Nie ma żadnego powodu, aby przyjmować takie założenie.
Za niespełna sto złotych mozesz sobie kupic czujnik zegarowy, pokazujący z dokładnością do 1/100 milimetra, co jest zupełnie wystarczające.

Taki czujnik, np. ten:

https://allegro.pl/oferta/czujnik-zegar ... gILwfD_BwE

jest wyposażony w statyw magnetyczny, pozwalający na zamocowanie przyrządu do wszelkich żelaznych obiektów, m.in. - silnika.

Jeżeli taki czujnik (ale tym razem - bez użycia statywu) zamocujesz równolegle do wału śruby, na kawałku sztywnej blachy, to będziesz mógł bardzo dokładnie mierzyć mierzyć odległości między ramieniem (czyli czujnikiem) a np. tarczą sprzęgła, zamocowaną do przekładni silnika.
Równoległość nie musi być jakaś super, ponieważ czujnik będzie w stałym, niezmiennym położeniu względem wału.

Pomiary, robione np. co 90 stopni obrotu wału śruby (i czujnika), pokażą Ci różne odległości w poszczególnych położeniach, np. 0, 90, 180, 270 stopni, itd.

Kręcąc śrubami w podstawkach/fundamentach silnika będziesz regulował jego położenie względem wału, a im bliżej siebie będą leżały osie wału i przekładni/sprzęgła, tym łatwiej będzie osiągnąć niezbędne, prawidłowe ustawienie motoru względem wału śruby.

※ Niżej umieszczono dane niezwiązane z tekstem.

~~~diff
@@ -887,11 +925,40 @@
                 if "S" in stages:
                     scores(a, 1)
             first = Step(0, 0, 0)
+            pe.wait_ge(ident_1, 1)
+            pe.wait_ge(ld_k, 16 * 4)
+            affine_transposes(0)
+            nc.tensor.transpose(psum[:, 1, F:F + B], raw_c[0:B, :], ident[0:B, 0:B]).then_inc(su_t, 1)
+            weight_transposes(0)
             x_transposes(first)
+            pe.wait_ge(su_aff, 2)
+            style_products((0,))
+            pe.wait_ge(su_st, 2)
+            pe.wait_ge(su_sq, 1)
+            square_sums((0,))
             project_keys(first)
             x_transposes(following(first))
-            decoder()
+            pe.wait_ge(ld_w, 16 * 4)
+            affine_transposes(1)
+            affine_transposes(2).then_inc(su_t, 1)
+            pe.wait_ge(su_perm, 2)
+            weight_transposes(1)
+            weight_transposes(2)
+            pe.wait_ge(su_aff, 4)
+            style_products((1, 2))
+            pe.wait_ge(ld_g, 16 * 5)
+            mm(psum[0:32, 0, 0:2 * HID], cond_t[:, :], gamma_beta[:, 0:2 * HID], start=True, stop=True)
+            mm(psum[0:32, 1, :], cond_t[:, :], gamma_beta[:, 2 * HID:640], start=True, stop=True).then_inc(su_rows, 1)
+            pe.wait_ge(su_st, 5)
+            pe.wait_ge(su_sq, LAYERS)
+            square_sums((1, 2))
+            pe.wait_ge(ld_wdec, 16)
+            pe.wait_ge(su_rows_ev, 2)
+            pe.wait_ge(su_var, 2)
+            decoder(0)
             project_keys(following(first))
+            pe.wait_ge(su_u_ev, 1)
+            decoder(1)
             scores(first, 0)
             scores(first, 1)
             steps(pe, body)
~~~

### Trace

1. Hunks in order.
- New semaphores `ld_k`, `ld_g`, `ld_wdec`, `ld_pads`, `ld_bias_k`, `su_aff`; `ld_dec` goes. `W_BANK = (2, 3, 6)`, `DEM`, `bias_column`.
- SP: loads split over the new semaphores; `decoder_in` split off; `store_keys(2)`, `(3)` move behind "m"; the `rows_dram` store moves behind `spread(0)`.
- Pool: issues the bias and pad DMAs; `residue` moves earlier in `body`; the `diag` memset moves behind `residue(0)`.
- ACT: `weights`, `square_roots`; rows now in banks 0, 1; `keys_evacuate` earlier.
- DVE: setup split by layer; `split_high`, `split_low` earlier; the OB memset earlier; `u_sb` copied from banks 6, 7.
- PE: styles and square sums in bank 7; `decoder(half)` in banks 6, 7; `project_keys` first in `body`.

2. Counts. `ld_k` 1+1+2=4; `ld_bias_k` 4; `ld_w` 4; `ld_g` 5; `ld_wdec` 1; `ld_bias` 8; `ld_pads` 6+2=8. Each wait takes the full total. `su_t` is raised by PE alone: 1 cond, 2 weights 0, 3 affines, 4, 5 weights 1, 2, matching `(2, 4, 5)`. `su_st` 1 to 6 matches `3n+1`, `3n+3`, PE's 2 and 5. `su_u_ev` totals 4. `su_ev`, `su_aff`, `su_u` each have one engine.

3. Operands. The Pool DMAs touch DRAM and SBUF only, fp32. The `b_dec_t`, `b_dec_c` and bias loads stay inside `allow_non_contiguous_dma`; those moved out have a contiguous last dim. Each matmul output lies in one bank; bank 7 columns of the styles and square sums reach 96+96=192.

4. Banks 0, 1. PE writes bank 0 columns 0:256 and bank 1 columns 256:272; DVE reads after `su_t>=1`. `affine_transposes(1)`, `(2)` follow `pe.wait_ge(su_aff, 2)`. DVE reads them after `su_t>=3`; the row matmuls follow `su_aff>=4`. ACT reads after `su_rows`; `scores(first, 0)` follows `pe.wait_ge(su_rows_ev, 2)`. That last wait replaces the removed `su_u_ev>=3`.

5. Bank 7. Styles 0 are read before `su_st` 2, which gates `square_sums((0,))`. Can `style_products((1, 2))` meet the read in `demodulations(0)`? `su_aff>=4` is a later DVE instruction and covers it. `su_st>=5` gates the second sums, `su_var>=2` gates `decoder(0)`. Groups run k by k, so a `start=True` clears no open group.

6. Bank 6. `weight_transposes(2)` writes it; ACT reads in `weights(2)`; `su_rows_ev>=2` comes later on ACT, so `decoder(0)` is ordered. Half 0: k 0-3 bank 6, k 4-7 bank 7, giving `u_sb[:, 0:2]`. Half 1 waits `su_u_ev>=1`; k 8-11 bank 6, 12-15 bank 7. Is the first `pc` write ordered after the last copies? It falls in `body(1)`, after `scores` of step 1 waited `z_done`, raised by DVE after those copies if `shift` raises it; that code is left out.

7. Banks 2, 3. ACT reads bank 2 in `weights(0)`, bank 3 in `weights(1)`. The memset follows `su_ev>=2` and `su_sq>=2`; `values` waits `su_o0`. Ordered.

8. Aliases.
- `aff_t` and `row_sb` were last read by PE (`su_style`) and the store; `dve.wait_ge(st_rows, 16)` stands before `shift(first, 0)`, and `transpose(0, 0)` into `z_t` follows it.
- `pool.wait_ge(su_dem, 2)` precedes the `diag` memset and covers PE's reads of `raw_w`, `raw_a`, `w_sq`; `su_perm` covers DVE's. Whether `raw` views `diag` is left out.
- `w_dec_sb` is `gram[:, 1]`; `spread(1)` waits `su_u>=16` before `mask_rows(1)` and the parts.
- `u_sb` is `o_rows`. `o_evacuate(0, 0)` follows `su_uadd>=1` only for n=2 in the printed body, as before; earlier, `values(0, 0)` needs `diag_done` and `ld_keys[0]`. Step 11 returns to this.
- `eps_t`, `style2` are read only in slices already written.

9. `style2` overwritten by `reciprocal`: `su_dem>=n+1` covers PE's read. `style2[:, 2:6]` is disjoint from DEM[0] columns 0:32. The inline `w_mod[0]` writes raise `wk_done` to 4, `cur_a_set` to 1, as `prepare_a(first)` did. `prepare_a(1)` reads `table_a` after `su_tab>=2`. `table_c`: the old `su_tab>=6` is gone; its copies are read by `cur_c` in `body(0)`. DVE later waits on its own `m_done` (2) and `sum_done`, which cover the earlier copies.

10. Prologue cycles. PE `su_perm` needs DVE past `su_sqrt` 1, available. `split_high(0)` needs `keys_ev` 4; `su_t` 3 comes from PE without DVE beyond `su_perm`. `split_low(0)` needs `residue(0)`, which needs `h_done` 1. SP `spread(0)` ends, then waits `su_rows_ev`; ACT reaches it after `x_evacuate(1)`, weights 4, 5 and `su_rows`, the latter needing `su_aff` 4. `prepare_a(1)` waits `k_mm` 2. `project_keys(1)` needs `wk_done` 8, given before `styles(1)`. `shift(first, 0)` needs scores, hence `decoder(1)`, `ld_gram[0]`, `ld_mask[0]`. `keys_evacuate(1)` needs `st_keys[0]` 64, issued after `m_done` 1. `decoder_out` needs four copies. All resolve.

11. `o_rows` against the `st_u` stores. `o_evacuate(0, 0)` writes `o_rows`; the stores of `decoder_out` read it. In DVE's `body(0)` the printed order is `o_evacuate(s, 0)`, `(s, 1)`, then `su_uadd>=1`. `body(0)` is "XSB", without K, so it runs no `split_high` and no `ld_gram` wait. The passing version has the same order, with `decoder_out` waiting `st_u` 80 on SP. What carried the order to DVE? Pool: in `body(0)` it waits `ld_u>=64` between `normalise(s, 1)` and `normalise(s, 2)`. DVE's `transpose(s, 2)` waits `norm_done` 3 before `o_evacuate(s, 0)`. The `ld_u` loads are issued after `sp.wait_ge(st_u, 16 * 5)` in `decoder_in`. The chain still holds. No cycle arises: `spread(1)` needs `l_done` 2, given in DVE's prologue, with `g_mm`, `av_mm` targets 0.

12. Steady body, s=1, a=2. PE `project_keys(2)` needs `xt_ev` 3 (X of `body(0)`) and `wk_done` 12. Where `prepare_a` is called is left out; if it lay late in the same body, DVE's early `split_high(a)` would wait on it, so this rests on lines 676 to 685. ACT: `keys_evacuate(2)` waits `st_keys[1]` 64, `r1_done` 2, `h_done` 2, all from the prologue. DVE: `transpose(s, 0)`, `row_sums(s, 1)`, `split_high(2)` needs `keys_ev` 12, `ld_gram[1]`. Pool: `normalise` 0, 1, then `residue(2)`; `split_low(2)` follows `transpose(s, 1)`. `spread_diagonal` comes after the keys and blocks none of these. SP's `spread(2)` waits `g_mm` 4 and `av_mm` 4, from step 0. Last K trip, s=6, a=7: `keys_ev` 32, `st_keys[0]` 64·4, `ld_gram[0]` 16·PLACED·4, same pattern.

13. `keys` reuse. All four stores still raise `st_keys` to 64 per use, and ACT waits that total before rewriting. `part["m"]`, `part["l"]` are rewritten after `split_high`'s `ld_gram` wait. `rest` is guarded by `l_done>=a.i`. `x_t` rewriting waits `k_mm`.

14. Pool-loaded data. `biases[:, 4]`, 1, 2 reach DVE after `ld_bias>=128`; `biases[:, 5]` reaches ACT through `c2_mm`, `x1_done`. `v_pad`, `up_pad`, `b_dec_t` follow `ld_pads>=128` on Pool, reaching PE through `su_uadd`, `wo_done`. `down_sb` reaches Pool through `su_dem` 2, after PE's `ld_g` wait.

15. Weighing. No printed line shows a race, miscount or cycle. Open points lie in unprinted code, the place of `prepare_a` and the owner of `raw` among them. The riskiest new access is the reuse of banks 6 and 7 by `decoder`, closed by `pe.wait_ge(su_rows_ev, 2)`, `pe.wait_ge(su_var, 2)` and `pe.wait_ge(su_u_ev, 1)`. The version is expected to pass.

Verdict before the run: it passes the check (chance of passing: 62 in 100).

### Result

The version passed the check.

Im - mówiąc ogólnie - ustawienie silnika będzie bliższe ustawieniu osiowemu, tym opisane różnice odległości będą mniejsze.
Kiedy nie będzie żadnych istotnych różnic, będzie to znaczyło, że oś silnika jest równoległa do osi wału.

Jeśli, poza tym, zmierzysz odległości między ostrzem czujnika (zamocowanego nadal do wału śruby) a osią obrotu silnika (a ściślej - przekładni), to będziesz miał informację, czy wał i silnik leżą na jednej osi.

Podobne, jak wyżej, jeśli różnice odległości miedzy czujnikiem a osią silnika (to znaczy różnice długości promieni obrotu) będą małe, będzie to znaczyło, że Twój silnik jest ustawiony w osi obrotu wału, a oś wału śruby i oś silnika leżą na jednej prostej.

Na koniec - pytanie, co to znaczy "małe różnice" ?
Np. Pat Manley w książce "Diesels Afloat" podaje, że jeśli opisane różnice są rzędu około 1/10 milimetra, to ustawienia zaespołu napedowego jest do przyjęcia; ale im mniejsze one będą - tym lepiej.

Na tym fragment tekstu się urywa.